We test the 3d-3d correspondence for theories that are labeled by Lens spaces. We find a full agreement between the index of the 3d N=2 "Lens space theory" T [L(p, 1)] and the partition function of complex Chern-Simons theory on L(p, 1). In particular, for p = 1, we show how the familiar S^3 partition function of Chern-Simons theory arises from the index of a free theory. For large p, we find that the index of T[L(p, 1)] becomes a constant independent of p. In addition, we study T[L(p, 1)] on the squashed three-sphere S_b^3. This enables us to see clearly, at the level of partition function, to what extent Gℂ complex Chern-Simons theory can be thought of as two copies of Chern-Simons theory with compact gauge group G.

Additional Information

© 2016 The Author(s). This article is distributed under the terms of the Creative Commons Attribution License (CC-BY 4.0), which permits any use, distribution and reproduction in any medium, provided the original author(s) and source are credited.
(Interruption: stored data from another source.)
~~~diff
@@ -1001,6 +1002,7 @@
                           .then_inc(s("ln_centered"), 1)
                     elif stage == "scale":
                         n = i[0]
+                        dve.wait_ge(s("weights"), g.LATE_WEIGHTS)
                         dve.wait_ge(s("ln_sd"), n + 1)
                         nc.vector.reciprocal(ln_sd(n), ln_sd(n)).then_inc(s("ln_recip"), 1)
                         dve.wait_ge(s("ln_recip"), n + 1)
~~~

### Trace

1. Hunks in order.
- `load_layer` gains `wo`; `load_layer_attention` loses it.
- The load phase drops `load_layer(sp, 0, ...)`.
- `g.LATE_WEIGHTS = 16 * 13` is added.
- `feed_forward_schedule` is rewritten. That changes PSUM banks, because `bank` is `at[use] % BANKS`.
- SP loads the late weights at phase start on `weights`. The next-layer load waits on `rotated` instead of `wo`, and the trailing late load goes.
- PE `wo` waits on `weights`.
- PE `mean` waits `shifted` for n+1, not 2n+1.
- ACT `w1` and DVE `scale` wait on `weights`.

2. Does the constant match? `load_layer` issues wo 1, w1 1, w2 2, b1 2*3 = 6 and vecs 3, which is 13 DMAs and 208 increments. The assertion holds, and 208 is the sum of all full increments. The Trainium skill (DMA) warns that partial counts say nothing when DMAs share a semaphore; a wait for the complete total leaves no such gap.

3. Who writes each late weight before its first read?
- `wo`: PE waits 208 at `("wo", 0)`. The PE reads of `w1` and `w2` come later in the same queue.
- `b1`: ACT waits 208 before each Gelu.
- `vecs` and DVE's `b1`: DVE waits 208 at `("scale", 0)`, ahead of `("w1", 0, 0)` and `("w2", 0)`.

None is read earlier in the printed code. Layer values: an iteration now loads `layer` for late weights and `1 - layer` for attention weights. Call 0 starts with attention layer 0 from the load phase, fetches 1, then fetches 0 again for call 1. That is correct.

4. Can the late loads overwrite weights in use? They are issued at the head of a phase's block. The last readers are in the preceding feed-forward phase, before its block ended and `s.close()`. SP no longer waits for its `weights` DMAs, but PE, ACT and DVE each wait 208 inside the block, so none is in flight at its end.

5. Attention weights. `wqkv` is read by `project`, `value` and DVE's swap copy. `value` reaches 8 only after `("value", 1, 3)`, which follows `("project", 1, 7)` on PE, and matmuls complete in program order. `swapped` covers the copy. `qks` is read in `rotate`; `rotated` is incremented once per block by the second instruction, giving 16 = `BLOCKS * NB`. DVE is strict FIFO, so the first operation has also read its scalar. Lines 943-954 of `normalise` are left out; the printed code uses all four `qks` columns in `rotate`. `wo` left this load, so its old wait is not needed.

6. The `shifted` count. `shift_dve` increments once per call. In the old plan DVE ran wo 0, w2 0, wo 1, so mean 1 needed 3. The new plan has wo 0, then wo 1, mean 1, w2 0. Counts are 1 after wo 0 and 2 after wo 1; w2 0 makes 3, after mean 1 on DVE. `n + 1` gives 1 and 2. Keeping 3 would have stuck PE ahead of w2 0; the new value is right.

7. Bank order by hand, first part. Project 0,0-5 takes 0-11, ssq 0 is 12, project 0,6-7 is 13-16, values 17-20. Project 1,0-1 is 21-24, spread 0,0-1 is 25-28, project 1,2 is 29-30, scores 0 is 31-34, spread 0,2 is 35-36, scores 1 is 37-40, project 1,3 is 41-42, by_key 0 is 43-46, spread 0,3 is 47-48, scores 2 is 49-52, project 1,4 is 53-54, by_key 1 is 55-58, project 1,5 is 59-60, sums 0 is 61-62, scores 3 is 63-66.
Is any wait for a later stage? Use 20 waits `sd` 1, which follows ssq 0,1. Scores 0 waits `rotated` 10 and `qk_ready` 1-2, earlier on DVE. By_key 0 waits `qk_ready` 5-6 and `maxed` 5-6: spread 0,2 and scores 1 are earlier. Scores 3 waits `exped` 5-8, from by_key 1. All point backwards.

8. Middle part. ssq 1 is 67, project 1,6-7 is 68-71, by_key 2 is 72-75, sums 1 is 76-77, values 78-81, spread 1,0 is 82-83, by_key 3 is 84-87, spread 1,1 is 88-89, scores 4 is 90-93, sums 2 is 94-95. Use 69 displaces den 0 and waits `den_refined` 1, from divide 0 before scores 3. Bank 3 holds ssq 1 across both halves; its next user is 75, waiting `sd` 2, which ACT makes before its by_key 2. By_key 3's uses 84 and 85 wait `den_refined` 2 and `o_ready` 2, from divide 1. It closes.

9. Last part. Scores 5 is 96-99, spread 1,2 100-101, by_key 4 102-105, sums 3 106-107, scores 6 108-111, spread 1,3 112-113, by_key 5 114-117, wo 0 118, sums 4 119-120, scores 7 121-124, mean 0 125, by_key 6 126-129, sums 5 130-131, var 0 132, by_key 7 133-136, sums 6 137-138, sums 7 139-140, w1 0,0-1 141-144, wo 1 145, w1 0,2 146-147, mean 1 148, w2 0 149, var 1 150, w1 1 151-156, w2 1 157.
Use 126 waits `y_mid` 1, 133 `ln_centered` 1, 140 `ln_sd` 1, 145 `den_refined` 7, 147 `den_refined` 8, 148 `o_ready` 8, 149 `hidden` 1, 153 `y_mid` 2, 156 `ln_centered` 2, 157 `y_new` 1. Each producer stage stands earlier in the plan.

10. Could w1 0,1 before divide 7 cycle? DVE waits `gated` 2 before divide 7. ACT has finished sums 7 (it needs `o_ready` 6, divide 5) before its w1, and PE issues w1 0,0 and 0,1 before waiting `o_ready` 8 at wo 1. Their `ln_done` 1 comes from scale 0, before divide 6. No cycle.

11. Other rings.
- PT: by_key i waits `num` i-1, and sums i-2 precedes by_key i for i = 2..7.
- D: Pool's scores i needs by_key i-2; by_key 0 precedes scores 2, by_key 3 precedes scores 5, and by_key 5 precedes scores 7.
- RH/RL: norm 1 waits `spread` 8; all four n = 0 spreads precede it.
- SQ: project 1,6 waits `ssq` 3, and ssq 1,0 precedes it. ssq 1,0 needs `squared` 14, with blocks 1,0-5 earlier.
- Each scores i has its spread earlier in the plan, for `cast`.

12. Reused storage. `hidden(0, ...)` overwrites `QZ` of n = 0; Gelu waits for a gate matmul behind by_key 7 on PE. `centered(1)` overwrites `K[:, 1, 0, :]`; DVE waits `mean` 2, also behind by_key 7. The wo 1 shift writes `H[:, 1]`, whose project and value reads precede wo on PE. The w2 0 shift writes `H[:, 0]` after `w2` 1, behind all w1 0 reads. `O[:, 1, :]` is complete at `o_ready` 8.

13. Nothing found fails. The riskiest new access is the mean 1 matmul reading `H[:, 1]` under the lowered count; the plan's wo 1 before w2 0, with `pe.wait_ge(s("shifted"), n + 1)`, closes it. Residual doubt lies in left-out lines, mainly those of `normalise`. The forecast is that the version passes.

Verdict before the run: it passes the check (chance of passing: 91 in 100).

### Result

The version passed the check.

Article funded by SCOAP3. Received: June 2, 2016; Revised: October 9, 2016; Accepted: October 26, 2016; Published: November 2, 2016. We are deeply indebted to Sergei Gukov for his valuable suggestions and constant encouragement at various stages of this work, and to Ingmar Saberi for proofreading our manuscript and giving very helpful comments. We also wish to thank Murat Koloğlu, Petr Kravchuk, Pavel Putrov, Kung-Yi Su and Wenbin Yan for stimulating discussions. We are also very grateful for the referee who has offered us many interesting suggestions and insights. This work is funded by the DOE Grant DE-SC0011632 and the Walter Burke Institute for Theoretical Physics.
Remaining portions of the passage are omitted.